Chris Perrin, general counsel at Clifford Chance, has attacked the idea of a single regulator for UK law firms.

Speaking at Managing Partner’s 10th annual Risk Management for Law Firms conference yesterday, he said: “The Solicitors Regulation Authority has struggled to provide different types of regulation for different firms and one super regulator could find it even more difficult. If it was created I would be less happy than I am now.”

Perrin argued that the needs of City firms were very different from those of high street firms and that a one-size-fits-all approach to regulation, as suggested by the Legal Services Board, was not appropriate.

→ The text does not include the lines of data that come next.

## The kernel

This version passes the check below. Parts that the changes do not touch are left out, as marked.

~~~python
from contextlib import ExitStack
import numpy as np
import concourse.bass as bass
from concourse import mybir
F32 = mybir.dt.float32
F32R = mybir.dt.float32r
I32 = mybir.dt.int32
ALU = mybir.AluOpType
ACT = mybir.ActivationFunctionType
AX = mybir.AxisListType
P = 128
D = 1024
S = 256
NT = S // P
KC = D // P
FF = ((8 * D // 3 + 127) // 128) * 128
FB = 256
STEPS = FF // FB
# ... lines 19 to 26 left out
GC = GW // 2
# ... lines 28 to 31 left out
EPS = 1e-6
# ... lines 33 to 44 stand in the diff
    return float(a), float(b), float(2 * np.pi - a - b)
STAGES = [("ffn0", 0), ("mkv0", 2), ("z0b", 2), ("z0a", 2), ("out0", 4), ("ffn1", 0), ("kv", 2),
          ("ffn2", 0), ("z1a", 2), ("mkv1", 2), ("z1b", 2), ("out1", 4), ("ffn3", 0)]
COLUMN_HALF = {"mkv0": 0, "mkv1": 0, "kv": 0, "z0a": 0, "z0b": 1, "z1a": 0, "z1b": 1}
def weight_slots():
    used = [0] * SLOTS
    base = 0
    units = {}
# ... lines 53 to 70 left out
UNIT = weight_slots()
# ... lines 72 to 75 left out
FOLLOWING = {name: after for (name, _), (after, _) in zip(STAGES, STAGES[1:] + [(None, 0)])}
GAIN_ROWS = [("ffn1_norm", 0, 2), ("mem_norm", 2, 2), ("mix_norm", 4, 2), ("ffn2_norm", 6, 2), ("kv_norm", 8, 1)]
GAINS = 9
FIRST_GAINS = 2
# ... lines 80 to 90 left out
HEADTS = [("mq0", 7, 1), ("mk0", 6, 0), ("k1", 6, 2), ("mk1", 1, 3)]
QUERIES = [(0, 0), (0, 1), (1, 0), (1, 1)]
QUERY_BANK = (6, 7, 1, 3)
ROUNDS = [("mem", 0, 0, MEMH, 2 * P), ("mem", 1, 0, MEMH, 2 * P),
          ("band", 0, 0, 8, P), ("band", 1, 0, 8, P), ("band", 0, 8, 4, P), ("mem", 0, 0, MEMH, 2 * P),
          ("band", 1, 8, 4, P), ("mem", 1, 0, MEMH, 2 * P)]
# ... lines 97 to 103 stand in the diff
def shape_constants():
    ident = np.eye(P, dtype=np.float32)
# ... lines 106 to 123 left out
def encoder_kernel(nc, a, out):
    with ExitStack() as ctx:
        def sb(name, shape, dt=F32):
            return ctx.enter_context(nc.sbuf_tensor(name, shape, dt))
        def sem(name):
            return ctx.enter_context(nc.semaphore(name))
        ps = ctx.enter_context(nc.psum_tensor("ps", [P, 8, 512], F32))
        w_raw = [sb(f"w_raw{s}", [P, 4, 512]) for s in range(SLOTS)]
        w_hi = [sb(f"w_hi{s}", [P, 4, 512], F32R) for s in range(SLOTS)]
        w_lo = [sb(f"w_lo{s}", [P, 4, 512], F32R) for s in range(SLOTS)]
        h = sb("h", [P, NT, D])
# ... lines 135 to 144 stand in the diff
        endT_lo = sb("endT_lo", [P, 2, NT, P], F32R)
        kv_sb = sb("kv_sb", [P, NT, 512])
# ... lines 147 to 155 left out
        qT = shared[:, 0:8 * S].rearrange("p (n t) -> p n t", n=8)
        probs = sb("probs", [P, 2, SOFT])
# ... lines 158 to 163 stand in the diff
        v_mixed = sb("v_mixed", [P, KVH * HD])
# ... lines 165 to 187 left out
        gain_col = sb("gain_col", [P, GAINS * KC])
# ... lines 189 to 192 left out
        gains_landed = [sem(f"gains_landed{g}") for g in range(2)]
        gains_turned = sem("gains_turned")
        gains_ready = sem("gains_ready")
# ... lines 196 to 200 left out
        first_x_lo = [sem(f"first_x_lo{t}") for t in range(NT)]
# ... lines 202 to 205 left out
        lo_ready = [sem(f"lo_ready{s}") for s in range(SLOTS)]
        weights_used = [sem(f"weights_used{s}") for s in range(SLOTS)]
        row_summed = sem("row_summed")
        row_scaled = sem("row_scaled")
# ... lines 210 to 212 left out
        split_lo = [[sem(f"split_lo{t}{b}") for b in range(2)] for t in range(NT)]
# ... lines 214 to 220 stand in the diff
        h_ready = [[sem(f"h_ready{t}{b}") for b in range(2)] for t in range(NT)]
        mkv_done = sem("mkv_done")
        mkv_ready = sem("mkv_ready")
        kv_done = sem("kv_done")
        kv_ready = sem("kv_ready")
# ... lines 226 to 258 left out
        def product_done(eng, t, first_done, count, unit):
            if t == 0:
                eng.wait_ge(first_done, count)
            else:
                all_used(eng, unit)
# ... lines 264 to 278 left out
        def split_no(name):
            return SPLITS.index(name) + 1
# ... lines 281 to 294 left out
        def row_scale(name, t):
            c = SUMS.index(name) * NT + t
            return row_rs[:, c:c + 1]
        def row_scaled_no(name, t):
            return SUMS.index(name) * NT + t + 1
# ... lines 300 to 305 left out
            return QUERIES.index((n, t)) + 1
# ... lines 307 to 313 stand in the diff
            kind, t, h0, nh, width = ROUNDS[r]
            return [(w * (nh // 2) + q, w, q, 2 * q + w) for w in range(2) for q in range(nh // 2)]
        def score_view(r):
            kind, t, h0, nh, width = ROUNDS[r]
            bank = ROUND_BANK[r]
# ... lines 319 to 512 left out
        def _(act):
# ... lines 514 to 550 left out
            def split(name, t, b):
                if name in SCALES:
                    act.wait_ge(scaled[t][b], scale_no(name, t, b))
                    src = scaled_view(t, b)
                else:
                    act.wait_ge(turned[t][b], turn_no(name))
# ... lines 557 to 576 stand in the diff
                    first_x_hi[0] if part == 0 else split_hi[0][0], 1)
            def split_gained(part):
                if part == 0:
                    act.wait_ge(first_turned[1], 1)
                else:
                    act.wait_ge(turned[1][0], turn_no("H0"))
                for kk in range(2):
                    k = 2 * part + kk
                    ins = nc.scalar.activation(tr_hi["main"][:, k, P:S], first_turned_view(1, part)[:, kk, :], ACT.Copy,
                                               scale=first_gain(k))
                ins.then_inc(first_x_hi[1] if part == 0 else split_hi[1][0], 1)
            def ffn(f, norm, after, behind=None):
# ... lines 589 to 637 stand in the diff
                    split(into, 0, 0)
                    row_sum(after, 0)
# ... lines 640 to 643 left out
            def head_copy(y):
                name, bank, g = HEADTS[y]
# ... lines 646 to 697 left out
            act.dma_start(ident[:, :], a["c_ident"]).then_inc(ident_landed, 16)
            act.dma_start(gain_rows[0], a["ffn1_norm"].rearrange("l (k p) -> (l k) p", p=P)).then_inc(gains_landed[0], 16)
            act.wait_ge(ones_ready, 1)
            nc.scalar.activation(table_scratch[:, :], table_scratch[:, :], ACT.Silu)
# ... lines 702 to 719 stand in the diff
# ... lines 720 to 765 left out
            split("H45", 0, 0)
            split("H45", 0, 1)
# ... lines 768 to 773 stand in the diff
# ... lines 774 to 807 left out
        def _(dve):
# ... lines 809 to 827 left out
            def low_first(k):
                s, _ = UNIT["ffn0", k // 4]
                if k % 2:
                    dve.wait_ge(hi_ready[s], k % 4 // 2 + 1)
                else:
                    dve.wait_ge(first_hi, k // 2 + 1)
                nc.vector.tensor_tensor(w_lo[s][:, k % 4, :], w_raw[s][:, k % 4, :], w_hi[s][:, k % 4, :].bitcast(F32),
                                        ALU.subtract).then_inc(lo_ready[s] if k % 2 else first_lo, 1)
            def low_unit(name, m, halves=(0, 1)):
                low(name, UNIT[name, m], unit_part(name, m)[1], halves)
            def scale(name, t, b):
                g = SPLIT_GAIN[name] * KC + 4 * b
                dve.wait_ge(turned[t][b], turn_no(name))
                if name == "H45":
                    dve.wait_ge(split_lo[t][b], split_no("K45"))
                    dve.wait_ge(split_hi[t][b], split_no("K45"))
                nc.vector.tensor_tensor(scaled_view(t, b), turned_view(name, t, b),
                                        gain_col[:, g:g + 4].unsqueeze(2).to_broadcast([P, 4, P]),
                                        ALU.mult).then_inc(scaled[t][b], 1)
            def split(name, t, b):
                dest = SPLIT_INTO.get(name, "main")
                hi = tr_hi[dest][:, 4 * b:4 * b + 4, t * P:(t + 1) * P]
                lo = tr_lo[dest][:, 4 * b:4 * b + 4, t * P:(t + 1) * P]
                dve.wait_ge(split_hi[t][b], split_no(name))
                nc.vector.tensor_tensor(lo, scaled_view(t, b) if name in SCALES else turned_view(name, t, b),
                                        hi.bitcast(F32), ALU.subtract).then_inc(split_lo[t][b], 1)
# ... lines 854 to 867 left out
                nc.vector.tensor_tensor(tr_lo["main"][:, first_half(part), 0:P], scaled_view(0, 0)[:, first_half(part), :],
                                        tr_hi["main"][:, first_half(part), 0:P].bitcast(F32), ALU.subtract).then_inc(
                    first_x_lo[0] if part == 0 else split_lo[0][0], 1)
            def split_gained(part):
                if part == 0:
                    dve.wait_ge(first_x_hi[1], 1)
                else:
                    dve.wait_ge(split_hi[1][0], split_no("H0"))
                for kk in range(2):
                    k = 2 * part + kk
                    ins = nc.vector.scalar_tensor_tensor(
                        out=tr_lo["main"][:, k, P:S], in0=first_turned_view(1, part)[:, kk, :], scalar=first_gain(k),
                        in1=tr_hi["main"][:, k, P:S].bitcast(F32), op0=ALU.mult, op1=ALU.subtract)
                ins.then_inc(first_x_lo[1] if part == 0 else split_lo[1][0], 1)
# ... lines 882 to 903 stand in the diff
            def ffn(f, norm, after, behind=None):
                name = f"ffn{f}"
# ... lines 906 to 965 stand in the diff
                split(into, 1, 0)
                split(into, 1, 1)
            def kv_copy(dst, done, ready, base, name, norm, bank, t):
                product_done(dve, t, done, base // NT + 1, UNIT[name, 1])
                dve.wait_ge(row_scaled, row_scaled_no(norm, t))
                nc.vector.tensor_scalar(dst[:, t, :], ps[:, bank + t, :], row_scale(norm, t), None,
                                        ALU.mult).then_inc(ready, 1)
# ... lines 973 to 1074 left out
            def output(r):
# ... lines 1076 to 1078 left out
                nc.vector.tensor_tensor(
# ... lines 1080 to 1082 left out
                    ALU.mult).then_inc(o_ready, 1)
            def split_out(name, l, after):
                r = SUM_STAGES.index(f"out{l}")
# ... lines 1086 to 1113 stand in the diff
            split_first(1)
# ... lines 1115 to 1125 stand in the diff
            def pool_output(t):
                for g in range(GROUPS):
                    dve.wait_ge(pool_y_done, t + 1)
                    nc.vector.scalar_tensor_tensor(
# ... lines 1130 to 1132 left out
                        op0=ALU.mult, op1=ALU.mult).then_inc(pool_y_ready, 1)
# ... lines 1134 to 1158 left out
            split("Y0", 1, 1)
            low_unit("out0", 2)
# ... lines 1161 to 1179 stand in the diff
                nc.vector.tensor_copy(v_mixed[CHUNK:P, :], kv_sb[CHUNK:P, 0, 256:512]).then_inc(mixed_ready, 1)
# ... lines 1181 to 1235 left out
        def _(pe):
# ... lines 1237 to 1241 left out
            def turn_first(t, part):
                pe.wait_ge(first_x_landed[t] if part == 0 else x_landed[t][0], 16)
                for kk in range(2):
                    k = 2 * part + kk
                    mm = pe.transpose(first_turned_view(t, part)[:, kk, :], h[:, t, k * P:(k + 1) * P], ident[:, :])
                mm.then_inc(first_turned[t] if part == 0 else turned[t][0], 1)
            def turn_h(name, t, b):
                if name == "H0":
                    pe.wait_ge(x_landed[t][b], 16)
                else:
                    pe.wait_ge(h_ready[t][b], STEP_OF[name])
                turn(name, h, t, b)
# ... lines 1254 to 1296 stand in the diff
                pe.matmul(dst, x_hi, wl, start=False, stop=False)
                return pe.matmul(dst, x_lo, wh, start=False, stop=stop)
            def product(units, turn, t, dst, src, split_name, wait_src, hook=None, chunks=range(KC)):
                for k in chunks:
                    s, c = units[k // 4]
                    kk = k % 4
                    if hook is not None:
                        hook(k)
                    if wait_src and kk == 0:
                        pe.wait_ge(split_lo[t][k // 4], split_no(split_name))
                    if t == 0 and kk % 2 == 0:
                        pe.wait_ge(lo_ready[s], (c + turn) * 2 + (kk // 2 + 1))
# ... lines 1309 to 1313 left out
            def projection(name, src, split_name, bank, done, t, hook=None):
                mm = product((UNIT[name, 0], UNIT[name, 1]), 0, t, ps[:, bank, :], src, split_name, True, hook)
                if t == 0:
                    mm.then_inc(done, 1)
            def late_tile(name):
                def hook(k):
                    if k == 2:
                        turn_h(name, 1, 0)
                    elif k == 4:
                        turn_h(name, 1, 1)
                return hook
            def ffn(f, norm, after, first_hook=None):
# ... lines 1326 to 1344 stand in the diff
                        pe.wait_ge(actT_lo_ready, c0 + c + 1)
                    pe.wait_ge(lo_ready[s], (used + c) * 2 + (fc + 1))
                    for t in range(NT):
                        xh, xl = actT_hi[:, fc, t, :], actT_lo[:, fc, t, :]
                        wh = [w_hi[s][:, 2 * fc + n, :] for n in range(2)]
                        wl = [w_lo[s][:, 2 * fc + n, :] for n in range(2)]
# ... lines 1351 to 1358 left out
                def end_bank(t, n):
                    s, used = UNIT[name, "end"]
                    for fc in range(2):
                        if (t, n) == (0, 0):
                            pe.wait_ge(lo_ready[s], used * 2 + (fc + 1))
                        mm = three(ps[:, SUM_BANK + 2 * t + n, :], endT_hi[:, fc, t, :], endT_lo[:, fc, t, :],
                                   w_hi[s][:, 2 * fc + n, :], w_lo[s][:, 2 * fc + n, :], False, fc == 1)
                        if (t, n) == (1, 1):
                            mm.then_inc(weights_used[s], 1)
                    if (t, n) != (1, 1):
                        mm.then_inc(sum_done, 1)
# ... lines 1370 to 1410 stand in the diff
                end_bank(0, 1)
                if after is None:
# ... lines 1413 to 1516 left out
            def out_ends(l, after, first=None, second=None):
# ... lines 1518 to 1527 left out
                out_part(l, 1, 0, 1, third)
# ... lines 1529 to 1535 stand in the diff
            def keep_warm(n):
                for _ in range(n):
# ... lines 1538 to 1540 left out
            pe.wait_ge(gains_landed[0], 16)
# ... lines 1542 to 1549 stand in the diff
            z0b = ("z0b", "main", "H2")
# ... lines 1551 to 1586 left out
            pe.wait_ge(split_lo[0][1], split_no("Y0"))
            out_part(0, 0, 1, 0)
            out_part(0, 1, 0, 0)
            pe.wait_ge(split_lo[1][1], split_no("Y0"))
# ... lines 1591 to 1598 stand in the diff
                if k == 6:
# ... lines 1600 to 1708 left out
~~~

Looking at how the SRA could change its approach to regulating large law firms, Perrin said “there needs to be a more two-way process in future”.

He went on: “The SRA needs to build on City experience. We need two Nick Eastwells working full time, talking about regulatory risks with firms and providing papers with best practice guidelines on managing those risks.

“A single back office would be beneficial and result in lower costs, but would lead to an untailored approach. It would not be very beneficial to the profession and it would inevitably increase the in-house cost to law firms of dealing with regulation.”

Highlighting the risks facing larger law firms – particularly confidentiality, client demands and claims exposure – Perrin noted that a rising challenge is the practice of law firms agreeing to indemnify clients in order to join their panels.

“The SRA needs to say that you can negotiate this if you want, but is it responsible to indemnify clients? We can’t tell other firms not to do it but the regulator can warn firms about the risks involved.”

Perrin also described the Law Society’s proposals on regulation as “not an option”.

He said: “It doesn’t look appropriate or possible. The Law Society proposals go further than is acceptable”.

Patricia Greer, head of corporate affairs at the Law Society, agreed that regulators should take a more tailored approach to working with firms of different sizes.

“City firm issues are very different from those facing high street firms,” she said. “This is not sufficiently recognised. We need to rebalance this and have a regulatory regime that meets the needs of the profession and which the profession can help to shape.”